Exercise requirements: Please copy every line of the data in which the string "packets" appears.

Recorded data:
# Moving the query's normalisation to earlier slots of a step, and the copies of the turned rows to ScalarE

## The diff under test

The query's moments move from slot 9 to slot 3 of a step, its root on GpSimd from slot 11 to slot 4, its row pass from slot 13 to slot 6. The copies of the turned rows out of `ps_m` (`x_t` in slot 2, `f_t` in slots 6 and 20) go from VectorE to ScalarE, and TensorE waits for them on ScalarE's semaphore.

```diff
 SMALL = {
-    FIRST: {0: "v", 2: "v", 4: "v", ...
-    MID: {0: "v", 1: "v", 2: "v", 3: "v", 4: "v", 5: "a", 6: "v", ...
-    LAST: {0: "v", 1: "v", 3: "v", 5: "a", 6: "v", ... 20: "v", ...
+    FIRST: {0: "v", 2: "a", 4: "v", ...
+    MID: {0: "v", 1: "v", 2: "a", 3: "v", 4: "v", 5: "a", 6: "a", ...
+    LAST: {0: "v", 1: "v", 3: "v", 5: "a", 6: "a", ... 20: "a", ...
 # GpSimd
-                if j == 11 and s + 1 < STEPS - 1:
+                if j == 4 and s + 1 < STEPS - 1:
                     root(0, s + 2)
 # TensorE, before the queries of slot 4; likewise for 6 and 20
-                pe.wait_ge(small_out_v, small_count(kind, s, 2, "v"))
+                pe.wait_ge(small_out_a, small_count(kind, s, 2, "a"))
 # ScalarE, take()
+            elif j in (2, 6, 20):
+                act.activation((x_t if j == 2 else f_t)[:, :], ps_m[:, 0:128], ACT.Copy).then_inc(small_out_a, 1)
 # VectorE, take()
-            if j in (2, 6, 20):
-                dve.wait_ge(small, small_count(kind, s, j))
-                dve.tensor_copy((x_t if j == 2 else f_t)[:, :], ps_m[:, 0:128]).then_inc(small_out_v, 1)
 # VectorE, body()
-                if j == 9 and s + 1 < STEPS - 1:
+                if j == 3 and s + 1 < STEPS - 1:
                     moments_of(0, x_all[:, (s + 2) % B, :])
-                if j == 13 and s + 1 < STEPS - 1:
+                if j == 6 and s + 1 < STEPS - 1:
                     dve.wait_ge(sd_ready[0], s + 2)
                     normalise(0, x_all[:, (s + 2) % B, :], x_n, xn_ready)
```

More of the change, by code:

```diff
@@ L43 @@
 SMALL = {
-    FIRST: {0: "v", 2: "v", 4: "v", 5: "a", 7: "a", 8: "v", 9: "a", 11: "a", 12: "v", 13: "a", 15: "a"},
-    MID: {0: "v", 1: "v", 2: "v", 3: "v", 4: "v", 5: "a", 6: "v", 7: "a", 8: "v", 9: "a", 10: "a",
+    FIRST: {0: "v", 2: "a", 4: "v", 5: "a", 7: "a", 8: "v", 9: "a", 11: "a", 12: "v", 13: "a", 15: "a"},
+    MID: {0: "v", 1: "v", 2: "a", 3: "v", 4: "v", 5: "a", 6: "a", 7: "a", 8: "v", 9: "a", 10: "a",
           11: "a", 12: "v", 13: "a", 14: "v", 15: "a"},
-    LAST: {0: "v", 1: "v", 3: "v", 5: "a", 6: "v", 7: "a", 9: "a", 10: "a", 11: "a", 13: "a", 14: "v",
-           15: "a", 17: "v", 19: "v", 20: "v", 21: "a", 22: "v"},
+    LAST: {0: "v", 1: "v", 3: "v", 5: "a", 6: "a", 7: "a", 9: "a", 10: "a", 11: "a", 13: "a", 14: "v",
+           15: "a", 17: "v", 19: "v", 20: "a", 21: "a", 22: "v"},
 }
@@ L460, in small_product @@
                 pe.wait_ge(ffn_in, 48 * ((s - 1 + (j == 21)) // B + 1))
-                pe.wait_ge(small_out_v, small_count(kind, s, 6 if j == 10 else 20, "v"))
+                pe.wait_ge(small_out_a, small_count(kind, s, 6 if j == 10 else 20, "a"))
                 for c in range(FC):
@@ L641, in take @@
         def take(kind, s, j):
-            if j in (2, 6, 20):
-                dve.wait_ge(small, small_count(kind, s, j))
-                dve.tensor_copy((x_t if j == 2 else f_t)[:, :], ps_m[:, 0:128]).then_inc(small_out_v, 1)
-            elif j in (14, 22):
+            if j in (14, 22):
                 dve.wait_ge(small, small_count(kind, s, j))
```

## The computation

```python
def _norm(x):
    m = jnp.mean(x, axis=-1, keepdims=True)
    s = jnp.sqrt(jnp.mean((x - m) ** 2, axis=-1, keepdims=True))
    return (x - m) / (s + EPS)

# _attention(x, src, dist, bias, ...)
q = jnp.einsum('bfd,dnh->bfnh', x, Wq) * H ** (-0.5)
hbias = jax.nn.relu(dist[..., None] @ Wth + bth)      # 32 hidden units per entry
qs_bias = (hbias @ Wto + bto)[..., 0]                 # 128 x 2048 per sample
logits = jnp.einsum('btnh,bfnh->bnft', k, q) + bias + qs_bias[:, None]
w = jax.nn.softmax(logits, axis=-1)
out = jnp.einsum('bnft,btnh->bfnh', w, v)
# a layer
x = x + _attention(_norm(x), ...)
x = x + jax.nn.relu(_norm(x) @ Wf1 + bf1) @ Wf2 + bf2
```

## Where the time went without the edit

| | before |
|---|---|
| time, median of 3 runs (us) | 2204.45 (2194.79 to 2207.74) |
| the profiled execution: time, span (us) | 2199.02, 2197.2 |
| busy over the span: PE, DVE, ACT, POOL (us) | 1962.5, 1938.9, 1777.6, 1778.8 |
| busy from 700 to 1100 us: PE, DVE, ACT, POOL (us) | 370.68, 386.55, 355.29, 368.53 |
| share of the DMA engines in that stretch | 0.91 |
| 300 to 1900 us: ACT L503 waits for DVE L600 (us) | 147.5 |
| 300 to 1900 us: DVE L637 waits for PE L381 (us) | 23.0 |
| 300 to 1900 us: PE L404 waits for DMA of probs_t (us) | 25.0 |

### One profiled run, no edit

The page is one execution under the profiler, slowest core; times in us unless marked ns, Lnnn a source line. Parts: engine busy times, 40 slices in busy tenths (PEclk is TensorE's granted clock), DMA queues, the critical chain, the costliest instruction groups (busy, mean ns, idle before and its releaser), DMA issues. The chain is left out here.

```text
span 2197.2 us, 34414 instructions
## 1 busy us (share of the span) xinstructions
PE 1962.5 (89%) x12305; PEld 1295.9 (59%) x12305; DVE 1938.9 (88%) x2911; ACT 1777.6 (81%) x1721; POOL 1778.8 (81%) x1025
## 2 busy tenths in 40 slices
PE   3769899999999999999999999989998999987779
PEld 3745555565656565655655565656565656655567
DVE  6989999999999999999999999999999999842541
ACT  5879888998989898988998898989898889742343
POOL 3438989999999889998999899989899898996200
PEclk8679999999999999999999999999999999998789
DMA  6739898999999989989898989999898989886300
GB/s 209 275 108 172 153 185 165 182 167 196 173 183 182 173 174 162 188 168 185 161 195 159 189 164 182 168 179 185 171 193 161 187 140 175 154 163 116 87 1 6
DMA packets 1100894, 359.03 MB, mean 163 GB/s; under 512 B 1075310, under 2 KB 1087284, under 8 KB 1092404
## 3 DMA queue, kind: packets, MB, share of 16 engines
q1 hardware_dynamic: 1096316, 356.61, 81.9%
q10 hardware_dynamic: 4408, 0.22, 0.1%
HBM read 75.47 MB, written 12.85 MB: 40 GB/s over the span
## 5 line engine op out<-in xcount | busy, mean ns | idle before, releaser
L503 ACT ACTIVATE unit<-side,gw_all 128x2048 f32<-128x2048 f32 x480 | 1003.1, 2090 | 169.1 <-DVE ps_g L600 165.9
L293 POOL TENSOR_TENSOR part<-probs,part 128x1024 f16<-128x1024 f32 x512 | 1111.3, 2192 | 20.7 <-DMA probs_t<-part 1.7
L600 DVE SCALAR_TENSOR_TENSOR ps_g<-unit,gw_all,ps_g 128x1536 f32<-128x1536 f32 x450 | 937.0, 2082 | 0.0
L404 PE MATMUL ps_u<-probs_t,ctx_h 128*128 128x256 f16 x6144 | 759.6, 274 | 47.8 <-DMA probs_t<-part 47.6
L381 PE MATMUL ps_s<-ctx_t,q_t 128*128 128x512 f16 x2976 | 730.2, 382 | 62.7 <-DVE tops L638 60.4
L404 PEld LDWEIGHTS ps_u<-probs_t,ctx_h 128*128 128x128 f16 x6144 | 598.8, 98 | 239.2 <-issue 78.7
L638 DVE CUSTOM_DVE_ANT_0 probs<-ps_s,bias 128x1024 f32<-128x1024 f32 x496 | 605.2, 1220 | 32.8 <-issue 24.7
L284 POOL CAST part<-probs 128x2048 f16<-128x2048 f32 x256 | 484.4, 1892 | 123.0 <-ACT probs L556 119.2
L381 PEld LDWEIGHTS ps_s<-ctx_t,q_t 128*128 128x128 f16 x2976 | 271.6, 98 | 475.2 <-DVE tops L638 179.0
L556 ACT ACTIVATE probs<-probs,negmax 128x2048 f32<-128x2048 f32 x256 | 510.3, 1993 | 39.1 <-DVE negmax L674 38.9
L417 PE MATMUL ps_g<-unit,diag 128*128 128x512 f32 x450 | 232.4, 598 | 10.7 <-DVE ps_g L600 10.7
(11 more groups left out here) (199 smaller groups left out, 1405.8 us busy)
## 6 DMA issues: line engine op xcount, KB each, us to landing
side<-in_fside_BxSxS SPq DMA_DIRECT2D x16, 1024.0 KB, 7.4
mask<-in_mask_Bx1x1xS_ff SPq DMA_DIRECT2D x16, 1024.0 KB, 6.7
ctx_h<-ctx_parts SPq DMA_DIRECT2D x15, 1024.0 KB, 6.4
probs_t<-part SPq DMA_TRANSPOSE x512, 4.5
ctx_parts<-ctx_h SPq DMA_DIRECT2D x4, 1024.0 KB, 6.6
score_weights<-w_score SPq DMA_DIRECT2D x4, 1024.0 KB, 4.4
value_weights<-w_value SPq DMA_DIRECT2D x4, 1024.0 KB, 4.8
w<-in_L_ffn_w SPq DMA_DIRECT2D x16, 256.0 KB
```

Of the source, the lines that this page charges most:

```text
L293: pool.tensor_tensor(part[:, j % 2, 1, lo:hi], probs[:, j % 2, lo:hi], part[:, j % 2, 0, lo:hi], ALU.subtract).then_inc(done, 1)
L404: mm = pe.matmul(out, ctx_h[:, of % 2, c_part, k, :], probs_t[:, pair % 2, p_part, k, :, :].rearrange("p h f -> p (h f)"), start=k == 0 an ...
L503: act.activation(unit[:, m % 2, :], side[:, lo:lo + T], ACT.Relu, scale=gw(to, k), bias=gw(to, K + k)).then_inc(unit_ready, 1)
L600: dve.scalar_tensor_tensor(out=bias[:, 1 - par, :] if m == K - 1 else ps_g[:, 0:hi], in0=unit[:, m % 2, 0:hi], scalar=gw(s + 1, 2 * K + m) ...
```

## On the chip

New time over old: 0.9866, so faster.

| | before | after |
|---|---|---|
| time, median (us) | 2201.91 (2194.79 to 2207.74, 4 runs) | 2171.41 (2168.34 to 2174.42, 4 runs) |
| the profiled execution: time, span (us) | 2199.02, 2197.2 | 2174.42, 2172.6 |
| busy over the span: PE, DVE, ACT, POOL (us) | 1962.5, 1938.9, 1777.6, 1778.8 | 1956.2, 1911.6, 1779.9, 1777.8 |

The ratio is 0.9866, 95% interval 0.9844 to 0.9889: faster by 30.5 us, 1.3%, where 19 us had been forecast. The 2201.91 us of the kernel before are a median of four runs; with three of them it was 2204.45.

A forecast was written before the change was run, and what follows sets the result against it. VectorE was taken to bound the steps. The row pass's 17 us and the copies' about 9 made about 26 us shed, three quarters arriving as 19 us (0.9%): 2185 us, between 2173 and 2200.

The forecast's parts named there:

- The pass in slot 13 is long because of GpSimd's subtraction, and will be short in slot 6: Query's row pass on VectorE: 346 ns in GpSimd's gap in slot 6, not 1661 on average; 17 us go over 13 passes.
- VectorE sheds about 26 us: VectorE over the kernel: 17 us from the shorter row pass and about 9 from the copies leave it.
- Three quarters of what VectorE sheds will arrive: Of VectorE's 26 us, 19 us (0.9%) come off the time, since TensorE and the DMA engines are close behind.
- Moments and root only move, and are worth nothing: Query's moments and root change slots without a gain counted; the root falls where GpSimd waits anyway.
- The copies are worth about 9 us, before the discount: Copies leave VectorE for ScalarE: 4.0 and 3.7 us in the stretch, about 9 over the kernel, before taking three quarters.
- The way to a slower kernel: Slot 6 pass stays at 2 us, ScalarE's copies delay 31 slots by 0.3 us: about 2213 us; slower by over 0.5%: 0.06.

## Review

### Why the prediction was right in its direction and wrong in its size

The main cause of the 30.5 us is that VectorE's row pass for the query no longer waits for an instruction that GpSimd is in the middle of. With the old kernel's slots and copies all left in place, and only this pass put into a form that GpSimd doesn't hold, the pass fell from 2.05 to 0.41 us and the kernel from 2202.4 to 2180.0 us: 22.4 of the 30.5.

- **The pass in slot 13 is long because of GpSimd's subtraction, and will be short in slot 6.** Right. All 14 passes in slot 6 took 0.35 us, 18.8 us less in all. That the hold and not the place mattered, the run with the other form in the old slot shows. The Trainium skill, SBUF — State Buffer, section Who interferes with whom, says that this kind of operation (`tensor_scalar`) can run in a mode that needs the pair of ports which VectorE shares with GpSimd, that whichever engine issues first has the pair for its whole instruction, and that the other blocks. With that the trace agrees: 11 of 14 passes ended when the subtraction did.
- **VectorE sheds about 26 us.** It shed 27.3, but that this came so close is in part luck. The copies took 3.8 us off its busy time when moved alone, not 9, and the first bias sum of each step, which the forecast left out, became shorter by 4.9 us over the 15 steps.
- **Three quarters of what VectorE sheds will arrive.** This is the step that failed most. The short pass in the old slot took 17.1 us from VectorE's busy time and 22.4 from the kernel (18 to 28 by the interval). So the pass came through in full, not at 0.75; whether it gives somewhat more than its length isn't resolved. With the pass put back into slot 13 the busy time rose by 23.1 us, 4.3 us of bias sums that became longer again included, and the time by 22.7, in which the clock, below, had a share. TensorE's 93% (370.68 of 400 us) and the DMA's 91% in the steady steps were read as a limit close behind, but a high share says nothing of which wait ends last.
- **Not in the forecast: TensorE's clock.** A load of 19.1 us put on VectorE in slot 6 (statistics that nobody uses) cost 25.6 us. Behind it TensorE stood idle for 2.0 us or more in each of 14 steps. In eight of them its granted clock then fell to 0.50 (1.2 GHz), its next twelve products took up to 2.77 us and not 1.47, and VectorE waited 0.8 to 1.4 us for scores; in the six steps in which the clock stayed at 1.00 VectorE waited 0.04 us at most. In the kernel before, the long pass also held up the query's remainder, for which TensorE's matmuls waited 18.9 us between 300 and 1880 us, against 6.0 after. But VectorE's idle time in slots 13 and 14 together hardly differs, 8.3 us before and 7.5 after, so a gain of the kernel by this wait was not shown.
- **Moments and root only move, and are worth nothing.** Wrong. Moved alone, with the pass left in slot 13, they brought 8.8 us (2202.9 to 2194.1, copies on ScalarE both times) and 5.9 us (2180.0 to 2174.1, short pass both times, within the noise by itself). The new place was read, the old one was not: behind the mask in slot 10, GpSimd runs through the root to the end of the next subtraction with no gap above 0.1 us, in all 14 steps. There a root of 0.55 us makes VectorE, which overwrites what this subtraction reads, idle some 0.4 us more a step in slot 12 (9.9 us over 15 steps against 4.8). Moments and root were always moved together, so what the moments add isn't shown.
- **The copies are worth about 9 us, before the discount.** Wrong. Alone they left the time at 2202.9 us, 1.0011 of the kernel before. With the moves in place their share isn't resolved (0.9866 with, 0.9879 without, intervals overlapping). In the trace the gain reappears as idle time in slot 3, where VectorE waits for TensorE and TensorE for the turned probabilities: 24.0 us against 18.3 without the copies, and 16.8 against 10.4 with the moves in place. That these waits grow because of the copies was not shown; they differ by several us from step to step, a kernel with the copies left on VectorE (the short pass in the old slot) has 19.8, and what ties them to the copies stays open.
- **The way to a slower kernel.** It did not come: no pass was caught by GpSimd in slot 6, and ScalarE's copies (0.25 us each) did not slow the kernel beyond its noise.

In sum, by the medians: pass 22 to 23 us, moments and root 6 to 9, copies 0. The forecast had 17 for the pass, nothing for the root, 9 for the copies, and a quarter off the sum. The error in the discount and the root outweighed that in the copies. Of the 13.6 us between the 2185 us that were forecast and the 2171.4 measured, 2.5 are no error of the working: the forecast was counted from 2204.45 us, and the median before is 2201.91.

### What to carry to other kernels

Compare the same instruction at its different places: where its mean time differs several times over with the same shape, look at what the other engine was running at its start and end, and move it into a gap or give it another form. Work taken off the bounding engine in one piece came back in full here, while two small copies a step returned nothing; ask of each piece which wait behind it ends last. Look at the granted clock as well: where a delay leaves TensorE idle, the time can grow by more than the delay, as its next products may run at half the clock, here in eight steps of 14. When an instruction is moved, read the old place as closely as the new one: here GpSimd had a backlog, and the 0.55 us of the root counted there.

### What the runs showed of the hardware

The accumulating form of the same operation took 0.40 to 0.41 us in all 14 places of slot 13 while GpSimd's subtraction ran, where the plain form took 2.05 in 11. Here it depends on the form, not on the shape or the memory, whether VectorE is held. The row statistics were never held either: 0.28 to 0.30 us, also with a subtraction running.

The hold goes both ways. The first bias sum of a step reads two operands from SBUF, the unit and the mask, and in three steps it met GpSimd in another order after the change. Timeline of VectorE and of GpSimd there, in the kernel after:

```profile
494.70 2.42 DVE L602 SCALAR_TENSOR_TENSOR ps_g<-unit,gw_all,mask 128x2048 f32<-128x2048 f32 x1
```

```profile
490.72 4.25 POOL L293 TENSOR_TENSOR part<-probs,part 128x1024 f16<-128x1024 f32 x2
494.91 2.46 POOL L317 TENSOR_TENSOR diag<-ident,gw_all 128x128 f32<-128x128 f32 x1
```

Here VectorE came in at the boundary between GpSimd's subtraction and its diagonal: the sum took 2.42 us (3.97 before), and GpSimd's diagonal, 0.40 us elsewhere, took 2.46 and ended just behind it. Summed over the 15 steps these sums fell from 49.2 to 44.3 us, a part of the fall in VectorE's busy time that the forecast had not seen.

Task answer:
DMA packets 1100894, 359.03 MB, mean 163 GB/s; under 512 B 1075310, under 2 KB 1087284, under 8 KB 1092404
## 3 DMA queue, kind: packets, MB, share of 16 engines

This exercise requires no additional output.